I HAD NEVER heard of Stamm until a translation of his most recent novel was reviewed by Leo Carey, whose brief description of this, Stamm's first novel, intrigued me: "Currently out of print in English, it is hugely popular in German and features on school curriculums. It is easy to see why: the book is simple and haunting, a kind of parable without a message."
Not only is the book out of print, but out is also fetching rather steep prices on the secondary market, which is why I resorted to interlibrary loan (thank you, Amherst College!).
I can confirm that it is easy to see why the book has caught on--it has a lot of the appeal that The Stranger does. May be just a coincidence that it begins in a very similar way ("Agnes is dead"), but it also relies mainly on short declarative sentences and relatively ordinary vocabulary, as The Stranger does, with a first person narrator who tells us a lot more about what he is doing than what he is thinking.

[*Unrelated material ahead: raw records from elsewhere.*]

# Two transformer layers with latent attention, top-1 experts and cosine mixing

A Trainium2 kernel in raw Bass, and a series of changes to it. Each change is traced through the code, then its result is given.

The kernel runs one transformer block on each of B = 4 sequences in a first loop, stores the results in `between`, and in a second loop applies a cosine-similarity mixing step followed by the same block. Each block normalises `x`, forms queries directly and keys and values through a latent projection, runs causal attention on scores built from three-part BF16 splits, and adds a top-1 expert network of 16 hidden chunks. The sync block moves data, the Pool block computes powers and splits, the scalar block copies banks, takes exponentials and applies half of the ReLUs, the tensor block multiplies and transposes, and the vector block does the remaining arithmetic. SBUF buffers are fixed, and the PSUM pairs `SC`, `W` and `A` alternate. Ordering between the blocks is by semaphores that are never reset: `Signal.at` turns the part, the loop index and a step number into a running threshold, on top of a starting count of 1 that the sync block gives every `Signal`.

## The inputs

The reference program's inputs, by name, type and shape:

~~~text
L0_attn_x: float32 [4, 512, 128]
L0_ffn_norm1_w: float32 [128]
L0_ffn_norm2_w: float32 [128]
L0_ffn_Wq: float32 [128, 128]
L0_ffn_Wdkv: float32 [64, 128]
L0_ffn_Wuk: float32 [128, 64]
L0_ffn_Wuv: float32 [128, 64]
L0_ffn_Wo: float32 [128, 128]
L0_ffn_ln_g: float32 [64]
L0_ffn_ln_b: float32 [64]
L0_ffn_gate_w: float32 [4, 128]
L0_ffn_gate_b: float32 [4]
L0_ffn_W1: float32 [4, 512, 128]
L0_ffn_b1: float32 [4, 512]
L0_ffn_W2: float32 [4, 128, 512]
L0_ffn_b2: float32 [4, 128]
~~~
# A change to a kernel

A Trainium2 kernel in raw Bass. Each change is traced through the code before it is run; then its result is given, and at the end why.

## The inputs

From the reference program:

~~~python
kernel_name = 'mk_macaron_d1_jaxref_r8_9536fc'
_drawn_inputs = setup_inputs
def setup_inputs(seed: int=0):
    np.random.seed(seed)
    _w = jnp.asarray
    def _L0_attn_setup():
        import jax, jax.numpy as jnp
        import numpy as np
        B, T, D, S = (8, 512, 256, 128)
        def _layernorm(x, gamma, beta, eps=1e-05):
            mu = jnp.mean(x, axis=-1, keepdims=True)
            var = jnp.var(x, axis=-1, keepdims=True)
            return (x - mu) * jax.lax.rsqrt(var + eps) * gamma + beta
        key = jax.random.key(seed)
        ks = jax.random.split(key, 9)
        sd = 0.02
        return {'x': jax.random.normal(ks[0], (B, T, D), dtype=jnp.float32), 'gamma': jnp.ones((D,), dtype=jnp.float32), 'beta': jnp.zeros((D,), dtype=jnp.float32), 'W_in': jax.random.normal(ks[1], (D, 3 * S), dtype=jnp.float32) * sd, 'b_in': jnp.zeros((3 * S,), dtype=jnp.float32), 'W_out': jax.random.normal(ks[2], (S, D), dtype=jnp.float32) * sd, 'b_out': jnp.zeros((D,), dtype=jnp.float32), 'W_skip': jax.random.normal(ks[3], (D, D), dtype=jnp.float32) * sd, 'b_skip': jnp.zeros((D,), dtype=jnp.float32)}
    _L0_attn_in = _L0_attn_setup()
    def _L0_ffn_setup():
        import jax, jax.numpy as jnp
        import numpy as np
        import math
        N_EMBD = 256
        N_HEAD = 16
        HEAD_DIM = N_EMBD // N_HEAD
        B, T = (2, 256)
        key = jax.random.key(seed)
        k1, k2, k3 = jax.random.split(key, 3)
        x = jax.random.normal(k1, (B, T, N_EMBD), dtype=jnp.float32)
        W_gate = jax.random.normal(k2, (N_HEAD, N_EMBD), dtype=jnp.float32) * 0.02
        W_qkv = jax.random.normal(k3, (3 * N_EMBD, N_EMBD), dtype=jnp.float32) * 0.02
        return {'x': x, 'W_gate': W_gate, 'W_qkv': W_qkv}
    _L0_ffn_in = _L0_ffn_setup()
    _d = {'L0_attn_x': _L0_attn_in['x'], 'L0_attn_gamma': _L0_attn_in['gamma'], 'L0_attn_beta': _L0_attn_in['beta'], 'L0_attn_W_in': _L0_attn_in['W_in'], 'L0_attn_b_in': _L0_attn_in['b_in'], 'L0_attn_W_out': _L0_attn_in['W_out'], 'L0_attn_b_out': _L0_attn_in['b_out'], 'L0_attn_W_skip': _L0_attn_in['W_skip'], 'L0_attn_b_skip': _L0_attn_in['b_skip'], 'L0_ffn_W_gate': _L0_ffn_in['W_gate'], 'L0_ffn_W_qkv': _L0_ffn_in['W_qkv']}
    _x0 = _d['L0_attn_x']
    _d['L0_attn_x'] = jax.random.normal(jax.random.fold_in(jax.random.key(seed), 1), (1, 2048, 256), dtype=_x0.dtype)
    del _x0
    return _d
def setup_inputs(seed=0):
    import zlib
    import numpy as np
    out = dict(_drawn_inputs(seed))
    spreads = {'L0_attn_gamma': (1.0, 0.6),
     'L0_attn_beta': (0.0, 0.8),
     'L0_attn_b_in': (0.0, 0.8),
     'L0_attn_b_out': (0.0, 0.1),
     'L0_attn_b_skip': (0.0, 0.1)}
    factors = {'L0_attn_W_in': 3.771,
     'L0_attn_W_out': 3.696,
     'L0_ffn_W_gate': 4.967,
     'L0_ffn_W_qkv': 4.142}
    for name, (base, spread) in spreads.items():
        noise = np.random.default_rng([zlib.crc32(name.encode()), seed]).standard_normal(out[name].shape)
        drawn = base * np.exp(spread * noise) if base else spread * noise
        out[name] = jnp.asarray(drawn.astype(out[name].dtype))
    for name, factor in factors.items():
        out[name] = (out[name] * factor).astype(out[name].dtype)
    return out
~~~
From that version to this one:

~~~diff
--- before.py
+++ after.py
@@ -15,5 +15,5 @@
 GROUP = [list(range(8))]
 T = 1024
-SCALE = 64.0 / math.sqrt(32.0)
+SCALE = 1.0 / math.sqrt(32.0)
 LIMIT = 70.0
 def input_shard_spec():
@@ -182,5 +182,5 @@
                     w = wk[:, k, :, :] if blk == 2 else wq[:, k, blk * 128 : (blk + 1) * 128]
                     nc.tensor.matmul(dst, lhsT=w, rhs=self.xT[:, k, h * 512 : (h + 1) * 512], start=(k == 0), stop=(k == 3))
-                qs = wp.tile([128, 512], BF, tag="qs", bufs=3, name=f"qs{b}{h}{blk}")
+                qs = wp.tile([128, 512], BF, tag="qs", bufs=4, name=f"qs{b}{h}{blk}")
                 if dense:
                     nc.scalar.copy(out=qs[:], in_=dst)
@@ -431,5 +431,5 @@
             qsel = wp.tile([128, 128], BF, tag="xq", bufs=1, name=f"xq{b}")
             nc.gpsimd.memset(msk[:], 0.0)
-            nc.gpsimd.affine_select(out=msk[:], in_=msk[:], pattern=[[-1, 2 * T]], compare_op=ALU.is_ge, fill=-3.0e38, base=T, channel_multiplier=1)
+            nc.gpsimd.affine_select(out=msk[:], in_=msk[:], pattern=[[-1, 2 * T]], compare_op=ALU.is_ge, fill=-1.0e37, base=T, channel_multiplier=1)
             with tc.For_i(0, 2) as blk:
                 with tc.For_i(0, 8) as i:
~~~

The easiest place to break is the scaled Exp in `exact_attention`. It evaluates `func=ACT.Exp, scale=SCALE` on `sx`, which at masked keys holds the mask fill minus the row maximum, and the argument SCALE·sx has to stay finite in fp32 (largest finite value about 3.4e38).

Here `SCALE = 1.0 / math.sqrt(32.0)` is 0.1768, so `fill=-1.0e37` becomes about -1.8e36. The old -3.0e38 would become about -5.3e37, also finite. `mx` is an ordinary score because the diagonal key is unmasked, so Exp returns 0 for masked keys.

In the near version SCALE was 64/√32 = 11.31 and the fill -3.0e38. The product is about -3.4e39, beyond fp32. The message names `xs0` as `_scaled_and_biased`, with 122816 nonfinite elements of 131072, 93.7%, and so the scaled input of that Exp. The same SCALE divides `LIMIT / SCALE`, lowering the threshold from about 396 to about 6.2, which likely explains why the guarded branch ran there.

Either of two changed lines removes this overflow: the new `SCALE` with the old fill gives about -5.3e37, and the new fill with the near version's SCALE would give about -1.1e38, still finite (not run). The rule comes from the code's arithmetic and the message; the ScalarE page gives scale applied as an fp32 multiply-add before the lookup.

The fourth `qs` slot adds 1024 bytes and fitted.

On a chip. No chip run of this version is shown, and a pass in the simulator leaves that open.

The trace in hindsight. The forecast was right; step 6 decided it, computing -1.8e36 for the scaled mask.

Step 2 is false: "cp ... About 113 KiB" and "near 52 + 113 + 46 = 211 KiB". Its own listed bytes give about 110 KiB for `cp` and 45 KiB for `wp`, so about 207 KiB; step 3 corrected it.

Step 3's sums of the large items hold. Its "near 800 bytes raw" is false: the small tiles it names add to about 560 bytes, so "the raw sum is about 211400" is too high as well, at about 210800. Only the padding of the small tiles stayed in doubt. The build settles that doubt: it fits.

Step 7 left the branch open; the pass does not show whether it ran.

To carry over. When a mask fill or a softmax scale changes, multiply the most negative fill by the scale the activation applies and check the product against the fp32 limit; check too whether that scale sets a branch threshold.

As with Meursault, there is reason to wonder why Stamm's narrator is doing what he is doing, why he is making the choices he is making. The choices turn out to have high stakes--the highest stakes, we could say--so it's a highly discussable book.
And as with Camus, there is a philosophical dimension. The novel is about the narrator's affair with the title character, whom he meets by chance in a Chicago library. He writes a story about their relationship as the relationship is unfolding; not simply a chronicle, as the story does not simply mirror the relationship, but alternately converges with and diverges from the "real" events. To an extent, art imitates life, but occasionally life imitates art, and at yet other moments they seem incommensurable spheres. You could get a good discussion going about this, too.
I could see this becoming a hot property in lit classes, actually, if it came back into print and got the right push.